Professional / Community 2023.3

10 March 2023 at 14:10 UTC

SHA256: {SHA FROM OPTION GOES HERE} MD5: {MD5 FROM OPTION GOES HERE}

This release introduces support for Collaborator payloads in Intruder attacks, improvements to the Montoya API, and upgrades to the browser and JRE.

Collaborator payloads in Intruder attacks

We have updated Burp Intruder to enable the use of Collaborator payloads in attacks.

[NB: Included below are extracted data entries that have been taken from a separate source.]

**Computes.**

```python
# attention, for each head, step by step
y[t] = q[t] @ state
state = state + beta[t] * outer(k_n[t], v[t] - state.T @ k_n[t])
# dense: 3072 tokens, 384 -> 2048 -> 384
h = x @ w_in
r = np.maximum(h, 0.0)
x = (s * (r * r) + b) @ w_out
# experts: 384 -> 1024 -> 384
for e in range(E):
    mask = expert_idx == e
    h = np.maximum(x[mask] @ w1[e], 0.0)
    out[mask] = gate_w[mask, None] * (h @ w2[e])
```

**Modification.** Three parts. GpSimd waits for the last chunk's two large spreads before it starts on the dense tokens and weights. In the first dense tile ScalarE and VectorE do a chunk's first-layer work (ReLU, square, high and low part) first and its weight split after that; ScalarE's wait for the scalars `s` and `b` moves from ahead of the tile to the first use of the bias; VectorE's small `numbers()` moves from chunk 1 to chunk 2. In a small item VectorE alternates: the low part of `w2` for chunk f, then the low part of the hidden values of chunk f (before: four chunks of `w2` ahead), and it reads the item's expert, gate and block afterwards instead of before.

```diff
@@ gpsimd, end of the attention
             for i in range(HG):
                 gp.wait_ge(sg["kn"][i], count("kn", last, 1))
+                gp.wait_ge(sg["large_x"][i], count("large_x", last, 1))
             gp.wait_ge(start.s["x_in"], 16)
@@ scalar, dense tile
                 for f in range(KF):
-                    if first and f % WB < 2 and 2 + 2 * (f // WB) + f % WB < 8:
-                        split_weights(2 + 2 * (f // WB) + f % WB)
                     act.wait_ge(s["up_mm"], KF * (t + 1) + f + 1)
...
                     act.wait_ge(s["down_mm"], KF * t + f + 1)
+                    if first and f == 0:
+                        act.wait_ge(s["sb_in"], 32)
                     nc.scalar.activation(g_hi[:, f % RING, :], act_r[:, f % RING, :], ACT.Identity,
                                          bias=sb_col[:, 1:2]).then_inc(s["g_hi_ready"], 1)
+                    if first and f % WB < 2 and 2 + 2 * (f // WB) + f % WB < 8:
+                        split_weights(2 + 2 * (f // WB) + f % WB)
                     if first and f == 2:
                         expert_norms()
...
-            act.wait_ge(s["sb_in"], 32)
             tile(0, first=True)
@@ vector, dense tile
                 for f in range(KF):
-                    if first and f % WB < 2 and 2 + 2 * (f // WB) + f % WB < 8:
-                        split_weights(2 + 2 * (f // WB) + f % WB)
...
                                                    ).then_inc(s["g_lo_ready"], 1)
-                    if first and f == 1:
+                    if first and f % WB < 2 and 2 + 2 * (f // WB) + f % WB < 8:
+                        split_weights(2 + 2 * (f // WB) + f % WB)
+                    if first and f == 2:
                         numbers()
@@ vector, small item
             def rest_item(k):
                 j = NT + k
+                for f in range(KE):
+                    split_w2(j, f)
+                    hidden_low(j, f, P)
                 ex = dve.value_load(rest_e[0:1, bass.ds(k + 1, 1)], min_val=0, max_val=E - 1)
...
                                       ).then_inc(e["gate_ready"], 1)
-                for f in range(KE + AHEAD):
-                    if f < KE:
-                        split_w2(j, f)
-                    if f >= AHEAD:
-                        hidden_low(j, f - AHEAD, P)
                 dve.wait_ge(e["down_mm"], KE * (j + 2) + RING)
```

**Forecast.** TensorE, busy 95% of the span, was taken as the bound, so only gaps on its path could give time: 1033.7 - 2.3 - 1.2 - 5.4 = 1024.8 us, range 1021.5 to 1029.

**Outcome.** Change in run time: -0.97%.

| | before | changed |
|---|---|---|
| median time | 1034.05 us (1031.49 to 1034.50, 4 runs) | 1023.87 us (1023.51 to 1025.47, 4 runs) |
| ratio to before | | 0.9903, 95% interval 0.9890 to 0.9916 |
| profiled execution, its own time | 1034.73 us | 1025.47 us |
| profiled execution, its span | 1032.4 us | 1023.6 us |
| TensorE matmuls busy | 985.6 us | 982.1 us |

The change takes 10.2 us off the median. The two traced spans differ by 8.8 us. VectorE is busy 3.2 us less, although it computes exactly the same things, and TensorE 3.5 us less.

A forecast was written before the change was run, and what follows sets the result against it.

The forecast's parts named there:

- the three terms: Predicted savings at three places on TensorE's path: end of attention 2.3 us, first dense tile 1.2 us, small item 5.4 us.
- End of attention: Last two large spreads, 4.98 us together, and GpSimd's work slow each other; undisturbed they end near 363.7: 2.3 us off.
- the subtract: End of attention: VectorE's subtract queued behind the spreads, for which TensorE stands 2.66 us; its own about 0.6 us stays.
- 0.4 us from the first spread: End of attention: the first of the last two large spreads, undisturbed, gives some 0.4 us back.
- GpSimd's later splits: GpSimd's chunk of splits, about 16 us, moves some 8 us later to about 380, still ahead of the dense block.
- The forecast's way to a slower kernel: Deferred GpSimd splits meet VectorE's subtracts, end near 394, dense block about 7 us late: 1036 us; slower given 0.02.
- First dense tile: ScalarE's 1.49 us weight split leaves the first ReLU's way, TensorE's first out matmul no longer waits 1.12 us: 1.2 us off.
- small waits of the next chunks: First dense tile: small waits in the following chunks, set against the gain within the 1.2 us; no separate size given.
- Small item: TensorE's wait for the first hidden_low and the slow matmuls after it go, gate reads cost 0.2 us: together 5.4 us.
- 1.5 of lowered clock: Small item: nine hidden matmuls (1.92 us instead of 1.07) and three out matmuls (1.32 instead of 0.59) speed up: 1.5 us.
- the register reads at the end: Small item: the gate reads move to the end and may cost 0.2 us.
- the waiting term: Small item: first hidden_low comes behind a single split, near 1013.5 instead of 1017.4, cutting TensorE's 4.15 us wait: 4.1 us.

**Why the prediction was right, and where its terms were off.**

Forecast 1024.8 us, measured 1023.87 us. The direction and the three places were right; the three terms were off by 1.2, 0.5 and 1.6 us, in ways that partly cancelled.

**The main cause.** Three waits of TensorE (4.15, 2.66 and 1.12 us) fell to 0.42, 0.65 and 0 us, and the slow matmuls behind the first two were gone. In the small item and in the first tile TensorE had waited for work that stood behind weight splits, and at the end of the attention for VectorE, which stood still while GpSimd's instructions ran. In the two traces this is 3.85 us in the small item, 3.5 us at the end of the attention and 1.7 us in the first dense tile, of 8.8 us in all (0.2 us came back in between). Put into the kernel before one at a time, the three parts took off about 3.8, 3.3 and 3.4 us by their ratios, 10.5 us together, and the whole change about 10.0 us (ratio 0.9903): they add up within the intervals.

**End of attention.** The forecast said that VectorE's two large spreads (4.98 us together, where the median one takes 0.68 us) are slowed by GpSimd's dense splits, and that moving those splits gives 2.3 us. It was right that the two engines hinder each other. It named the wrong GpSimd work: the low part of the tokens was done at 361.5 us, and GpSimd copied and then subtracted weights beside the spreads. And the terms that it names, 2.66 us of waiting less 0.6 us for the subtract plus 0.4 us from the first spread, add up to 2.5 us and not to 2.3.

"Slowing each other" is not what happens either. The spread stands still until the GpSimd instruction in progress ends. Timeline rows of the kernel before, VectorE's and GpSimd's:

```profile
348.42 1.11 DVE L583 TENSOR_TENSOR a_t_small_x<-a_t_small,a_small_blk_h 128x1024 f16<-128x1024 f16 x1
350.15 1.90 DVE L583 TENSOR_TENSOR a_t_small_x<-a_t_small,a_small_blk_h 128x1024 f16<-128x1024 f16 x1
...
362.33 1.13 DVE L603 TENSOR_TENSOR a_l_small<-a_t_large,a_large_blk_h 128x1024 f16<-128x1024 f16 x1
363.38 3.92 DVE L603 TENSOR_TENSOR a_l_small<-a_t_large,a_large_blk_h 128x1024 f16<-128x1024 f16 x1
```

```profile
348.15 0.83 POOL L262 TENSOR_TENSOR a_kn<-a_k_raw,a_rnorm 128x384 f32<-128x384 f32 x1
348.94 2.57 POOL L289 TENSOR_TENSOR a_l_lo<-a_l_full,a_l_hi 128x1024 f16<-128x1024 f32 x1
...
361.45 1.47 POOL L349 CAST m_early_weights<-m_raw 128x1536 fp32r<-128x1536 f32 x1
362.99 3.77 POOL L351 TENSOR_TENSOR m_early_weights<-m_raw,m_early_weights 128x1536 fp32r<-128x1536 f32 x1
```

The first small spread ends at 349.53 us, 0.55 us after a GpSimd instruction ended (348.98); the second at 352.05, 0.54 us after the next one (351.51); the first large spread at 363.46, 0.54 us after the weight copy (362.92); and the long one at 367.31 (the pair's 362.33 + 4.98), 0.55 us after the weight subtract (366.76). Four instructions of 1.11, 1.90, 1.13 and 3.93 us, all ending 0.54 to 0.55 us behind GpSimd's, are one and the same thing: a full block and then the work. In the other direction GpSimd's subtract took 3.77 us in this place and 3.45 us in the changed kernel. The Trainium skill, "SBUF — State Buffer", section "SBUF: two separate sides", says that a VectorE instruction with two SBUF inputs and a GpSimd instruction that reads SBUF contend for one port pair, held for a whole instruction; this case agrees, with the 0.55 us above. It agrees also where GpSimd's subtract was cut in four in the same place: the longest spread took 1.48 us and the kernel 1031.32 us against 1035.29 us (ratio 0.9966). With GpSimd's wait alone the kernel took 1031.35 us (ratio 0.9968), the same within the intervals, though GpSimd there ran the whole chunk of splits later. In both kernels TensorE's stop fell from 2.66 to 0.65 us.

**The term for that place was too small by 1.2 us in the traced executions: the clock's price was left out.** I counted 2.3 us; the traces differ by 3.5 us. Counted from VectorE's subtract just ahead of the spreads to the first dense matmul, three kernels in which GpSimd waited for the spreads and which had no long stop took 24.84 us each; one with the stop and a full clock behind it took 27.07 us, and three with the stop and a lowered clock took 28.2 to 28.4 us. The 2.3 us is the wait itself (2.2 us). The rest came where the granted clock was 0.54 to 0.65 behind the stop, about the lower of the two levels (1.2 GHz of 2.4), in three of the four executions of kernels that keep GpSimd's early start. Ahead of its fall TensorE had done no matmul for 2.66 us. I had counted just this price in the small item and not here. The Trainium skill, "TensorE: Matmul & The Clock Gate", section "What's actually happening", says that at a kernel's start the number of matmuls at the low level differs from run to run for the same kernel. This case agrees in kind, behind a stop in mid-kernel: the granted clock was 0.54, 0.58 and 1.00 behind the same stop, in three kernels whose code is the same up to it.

This update includes:

  • A new payload type that generates Collaborator payloads, then inserts these at your configured payload positions.
  • A payload processing rule that replaces a specified placeholder regex with a collaborator payload. The default placeholder regex already matches a placeholder in the predefined payload lists.

Collaborator interactions that result from an Intruder attack are shown in the Intruder results window, instead of the Collaborator tab.

Montoya API

We have continued to update the Montoya API:

  • Every request and response now has a unique ID, so you can track which request caused each response.
  • We have fixed a bug that prevented report generation through the Montoya API. In addition, issue references are now present on extension-generated reports.

We have also continued to update our Montoya API support for WebSockets. You can now right-click a WebSocket message and use the context menu to send the message to your extension.

SPA scanning improvements

This release includes changes that improves Burp Scanner’s form submission handling, to support future single-page application (SPA) developments.

Bug fix

We have upgraded DOM Invader to fix a bug whereby if a user disabled CSP with prototype pollution functionality enabled, then the system would continue to ignore CSP security headers when the user disabled prototype pollution.

Browser upgrade

This release upgrades Burp's browser to Chromium 111.0.5563.64/.65.

Java Runtime Environment (JRE) upgrade

This release upgrades Burp installer JRE to 19.0.2. This upgrade gives several security and performance benefits.